USDA forecasts U.S. milk output next year at an all-time high of 205.3 billion pounds. (Photo: Catherine Merlo)
Another possible bearish factor is 2014’s expected surge in milk production. USDA forecasts U.S. milk output next year at an all-time high of 205.3 billion pounds. That will come as expected stronger milk prices and lower feed costs support a more rapid increase in cow numbers and output per cow, USDA noted. That added milk could pressure prices.
"Milk prices won’t collapse, but they may drop to $16.70 per cwt. by February," says Robert Cropp, professor emeritus at the University of Wisconsin-Madison and a well-known dairy marketing specialist.
Jerry Dryer, editor of the Dairy & Food Market Analyst newsletter, expects Class III prices to dip to $16 per cwt. in the third quarter of 2014 before rising to $16.75 in the fourth quarter.
Dryer is also paying close attention to Class IV prices, which represent dairy powder products.
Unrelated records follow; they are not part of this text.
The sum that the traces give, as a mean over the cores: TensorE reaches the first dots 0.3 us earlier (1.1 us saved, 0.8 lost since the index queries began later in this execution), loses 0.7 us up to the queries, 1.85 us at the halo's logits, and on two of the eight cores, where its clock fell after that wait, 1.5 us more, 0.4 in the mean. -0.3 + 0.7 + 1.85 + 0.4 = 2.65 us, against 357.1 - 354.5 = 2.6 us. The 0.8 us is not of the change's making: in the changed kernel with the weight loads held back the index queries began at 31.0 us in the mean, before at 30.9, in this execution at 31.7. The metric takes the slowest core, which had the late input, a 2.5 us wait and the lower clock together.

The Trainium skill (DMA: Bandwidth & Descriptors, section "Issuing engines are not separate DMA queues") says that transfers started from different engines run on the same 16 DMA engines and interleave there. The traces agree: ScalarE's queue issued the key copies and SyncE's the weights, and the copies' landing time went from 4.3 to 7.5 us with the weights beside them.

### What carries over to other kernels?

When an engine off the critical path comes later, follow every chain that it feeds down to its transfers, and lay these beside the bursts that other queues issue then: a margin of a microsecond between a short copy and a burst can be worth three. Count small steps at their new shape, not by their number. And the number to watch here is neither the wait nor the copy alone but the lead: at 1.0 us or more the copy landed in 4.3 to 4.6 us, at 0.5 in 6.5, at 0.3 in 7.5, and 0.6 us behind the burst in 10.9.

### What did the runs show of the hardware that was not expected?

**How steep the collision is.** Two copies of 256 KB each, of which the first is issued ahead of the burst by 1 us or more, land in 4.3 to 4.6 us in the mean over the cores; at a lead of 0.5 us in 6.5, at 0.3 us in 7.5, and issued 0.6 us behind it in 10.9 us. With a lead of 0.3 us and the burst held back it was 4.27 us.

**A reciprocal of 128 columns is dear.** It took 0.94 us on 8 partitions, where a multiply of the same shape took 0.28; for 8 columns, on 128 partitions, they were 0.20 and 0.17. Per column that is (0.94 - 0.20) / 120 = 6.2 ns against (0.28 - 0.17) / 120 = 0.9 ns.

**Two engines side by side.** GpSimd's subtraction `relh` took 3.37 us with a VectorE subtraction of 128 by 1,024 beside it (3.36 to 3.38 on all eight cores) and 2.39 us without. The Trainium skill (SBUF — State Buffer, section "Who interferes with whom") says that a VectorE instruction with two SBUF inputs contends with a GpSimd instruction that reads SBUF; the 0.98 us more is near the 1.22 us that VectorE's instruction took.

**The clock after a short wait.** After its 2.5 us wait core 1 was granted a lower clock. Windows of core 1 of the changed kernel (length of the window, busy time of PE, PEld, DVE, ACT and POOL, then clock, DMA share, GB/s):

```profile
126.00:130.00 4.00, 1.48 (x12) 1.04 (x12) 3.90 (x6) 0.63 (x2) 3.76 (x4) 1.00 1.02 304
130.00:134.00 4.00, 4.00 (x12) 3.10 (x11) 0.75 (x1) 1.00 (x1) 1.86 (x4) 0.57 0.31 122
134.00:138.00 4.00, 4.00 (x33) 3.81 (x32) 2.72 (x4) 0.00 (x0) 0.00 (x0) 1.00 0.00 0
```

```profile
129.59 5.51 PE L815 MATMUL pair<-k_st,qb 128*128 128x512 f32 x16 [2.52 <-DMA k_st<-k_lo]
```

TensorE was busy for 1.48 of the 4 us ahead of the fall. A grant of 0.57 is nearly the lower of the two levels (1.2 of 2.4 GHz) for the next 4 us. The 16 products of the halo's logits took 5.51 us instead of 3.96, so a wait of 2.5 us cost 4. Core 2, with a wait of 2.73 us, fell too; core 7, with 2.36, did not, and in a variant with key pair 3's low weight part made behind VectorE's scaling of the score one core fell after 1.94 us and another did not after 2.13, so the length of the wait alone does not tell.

With strong overseas demand for skim milk and whole milk powder – and Dairy Farmers of America’s new powder plant in Nevada coming online – Dryer sees Class IV strength ahead. "Class IV prices are going to get the lift," he says.
The U.S. won’t be the only major milk producer to ramp up milk output. Global players like New Zealand and the European Union will be back in competition after 2013’s weather setbacks. Typically, the two regions each account for 30-35% of the world’s dairy exports. The drought that constricted New Zealand’s milk output – and dairy exports -- this year has abated, leading market watchers to project more production in 2014. The weather conditions that hampered EU milk production this year also have improved, raising prospects for greater milk supplies in the coming months.
Their recovery could slow U.S. exports, says Cropp.
Levitt, however, thinks 2013’s tight global milk supplies mean supply pipelines need to be filled in the year ahead. "Production will come back, but it will be absorbed by pent-up demand," he predicts.
Since 2005, U.S. milk production has increased 14%, a gain of 24 billion pounds. "That growth has been enabled, in large part, by expanding export markets," adds Levitt. "Since 2005, more than half of the ‘new’ milk produced by U.S. dairy farmers has been turned into a dairy product that has been sold overseas. Exports have been a clear path to growth for U.S. dairy farmers."